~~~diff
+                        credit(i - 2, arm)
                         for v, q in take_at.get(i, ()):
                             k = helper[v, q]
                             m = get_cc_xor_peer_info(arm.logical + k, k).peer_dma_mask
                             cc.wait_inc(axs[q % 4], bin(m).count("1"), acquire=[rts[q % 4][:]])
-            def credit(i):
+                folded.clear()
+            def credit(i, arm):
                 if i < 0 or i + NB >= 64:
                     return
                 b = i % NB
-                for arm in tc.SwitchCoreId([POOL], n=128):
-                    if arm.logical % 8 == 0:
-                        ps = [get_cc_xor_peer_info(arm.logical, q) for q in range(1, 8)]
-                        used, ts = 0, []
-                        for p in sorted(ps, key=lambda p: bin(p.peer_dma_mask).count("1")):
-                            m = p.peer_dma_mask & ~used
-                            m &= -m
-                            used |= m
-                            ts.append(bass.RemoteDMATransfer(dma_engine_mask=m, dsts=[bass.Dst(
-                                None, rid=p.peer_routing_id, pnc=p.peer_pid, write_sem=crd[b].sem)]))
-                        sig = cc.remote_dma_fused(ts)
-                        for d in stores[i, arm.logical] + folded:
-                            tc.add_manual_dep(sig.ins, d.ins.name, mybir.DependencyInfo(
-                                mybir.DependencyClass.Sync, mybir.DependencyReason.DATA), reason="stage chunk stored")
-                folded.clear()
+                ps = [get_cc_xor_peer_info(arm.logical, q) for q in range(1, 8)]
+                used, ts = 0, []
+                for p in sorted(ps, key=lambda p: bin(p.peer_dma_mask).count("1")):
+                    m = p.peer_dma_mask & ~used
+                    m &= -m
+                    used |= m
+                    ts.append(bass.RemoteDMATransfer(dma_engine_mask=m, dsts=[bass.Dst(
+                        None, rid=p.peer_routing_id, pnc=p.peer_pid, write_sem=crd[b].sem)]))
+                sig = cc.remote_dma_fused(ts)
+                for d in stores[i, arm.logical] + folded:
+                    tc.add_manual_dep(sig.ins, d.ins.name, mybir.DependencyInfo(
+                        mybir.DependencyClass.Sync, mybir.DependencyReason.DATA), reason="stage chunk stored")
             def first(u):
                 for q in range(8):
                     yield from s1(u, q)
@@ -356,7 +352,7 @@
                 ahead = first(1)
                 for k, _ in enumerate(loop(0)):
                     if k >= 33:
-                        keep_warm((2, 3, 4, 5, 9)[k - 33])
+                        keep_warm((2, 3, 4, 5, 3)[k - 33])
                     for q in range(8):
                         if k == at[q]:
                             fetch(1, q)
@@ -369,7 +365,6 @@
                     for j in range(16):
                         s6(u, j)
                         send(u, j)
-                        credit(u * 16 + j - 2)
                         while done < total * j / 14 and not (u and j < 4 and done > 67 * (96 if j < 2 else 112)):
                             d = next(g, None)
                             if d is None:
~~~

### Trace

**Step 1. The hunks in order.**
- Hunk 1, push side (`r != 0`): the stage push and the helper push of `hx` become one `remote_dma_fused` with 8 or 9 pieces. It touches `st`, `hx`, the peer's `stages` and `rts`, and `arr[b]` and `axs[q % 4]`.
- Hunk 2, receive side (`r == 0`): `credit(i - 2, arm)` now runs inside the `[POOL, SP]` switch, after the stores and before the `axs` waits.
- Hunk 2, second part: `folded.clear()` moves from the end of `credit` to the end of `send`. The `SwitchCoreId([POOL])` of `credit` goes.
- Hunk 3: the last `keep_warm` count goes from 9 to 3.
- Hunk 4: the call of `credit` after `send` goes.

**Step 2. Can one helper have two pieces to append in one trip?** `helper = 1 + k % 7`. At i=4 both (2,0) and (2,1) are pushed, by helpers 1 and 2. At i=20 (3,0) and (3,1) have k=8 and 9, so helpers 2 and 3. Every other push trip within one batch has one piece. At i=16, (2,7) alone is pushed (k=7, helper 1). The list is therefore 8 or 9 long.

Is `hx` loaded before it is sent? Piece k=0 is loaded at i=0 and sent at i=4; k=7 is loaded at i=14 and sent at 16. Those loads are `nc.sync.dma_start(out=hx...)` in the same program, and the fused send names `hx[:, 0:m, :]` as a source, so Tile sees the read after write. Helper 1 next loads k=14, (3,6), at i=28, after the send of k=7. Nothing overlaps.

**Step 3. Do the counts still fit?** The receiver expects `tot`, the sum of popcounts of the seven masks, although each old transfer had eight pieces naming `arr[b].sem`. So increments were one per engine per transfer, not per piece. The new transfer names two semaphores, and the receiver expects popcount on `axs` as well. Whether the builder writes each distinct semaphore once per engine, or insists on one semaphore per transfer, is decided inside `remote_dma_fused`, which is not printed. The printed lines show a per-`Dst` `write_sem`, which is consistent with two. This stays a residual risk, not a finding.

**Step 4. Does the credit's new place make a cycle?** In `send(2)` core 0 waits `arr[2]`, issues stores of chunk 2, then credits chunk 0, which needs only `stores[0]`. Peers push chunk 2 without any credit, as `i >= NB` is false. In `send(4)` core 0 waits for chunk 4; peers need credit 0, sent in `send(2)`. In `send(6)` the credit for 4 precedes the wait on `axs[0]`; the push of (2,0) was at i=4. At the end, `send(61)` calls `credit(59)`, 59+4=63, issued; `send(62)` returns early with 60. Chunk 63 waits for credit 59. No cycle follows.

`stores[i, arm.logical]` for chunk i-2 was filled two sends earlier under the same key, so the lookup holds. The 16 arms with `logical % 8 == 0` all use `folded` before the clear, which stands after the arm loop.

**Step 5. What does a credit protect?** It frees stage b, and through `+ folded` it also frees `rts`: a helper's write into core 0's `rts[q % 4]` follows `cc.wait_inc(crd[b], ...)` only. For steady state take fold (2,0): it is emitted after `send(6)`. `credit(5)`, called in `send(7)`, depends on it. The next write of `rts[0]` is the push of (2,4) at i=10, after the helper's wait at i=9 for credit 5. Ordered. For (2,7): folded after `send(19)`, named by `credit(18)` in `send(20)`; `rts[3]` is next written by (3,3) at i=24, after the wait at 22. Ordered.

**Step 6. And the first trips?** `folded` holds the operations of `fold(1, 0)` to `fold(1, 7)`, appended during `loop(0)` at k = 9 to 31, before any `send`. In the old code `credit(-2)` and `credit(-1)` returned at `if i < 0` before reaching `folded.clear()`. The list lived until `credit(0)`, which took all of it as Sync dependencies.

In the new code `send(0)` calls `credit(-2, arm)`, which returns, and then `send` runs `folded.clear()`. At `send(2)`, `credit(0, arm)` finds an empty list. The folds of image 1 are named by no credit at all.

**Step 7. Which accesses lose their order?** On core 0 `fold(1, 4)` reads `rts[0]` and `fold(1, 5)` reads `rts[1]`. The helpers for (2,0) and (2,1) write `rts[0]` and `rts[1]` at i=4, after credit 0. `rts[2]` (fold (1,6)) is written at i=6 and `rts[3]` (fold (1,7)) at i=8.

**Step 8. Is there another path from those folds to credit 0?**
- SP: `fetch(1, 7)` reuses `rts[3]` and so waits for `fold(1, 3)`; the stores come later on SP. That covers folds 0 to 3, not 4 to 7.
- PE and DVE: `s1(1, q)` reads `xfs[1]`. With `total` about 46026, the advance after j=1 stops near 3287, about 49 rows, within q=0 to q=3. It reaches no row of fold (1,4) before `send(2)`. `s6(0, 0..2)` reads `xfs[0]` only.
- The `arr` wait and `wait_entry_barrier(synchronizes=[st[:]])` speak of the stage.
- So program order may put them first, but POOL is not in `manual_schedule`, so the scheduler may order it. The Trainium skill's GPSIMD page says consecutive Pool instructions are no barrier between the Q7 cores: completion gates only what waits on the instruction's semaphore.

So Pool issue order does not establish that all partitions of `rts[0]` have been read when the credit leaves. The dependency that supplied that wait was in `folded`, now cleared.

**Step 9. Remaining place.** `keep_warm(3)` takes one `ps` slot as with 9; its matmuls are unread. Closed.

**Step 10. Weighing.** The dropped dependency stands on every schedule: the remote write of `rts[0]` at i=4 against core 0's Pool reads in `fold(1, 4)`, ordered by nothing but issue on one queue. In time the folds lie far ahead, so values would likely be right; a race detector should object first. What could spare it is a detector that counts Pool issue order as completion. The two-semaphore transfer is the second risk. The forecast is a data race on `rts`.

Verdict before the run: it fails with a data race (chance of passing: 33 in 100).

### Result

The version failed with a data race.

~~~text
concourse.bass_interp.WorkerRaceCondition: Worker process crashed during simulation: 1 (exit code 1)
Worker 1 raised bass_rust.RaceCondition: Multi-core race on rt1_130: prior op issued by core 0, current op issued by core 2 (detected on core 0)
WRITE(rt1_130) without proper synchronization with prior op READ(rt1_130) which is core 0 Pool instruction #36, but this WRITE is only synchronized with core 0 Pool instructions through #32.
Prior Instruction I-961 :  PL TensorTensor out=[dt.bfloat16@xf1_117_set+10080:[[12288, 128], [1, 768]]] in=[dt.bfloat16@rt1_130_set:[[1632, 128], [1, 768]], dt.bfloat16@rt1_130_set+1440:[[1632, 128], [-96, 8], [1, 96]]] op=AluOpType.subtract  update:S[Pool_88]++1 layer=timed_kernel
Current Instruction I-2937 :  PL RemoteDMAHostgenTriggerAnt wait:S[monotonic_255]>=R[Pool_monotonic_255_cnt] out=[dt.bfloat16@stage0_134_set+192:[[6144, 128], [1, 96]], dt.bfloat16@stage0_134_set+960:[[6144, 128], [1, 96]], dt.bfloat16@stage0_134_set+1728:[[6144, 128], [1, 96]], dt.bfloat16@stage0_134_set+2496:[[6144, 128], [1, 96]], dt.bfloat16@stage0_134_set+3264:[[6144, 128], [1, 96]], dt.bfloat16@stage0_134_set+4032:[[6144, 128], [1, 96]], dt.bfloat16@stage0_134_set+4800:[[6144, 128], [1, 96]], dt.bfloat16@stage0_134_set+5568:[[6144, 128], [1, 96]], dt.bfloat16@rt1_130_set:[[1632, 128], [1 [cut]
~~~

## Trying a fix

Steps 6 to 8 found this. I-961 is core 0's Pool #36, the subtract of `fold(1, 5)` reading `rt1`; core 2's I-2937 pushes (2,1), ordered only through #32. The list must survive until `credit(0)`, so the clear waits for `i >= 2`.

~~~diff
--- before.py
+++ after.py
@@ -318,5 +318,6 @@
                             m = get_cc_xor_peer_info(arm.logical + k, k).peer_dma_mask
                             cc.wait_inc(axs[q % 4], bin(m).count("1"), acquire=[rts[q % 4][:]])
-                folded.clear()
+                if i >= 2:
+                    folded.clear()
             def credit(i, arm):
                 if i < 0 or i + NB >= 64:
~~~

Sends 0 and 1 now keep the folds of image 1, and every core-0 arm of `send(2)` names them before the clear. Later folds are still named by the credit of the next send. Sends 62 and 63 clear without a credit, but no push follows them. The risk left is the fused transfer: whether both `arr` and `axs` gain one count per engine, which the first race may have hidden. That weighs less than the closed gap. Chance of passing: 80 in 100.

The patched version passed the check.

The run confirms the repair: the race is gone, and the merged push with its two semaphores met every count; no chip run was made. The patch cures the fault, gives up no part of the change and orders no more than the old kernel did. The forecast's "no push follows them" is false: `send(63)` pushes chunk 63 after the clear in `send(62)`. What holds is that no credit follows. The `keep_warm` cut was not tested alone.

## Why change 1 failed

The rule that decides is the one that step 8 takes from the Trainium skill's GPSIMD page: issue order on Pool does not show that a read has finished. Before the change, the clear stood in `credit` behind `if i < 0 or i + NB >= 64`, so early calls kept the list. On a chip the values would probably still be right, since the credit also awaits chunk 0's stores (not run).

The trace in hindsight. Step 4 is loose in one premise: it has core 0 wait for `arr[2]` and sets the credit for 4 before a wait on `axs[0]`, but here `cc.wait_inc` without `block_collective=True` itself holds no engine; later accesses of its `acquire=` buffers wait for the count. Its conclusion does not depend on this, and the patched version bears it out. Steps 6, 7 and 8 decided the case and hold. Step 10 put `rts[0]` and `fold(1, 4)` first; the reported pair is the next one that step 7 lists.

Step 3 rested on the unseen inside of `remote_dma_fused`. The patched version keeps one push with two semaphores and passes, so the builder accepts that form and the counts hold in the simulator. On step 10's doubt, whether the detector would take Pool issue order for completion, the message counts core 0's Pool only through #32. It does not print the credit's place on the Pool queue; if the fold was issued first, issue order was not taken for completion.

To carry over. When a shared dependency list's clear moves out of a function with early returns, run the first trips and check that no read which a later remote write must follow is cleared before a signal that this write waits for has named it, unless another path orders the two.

WORK TO BE COMPLETED:
Copy out the range of lines above starting at the line with "at 22. Ordered." and ending at the line with "as Sync dependencies.", exactly and including both.

SOLUTION TO THIS PROBLEM:
**Step 5. What does a credit protect?** It frees stage b, and through `+ folded` it also frees `rts`: a helper's write into core 0's `rts[q % 4]` follows `cc.wait_inc(crd[b], ...)` only. For steady state take fold (2,0): it is emitted after `send(6)`. `credit(5)`, called in `send(7)`, depends on it. The next write of `rts[0]` is the push of (2,4) at i=10, after the helper's wait at i=9 for credit 5. Ordered. For (2,7): folded after `send(19)`, named by `credit(18)` in `send(20)`; `rts[3]` is next written by (3,3) at i=24, after the wait at 22. Ordered.

**Step 6. And the first trips?** `folded` holds the operations of `fold(1, 0)` to `fold(1, 7)`, appended during `loop(0)` at k = 9 to 31, before any `send`. In the old code `credit(-2)` and `credit(-1)` returned at `if i < 0` before reaching `folded.clear()`. The list lived until `credit(0)`, which took all of it as Sync dependencies.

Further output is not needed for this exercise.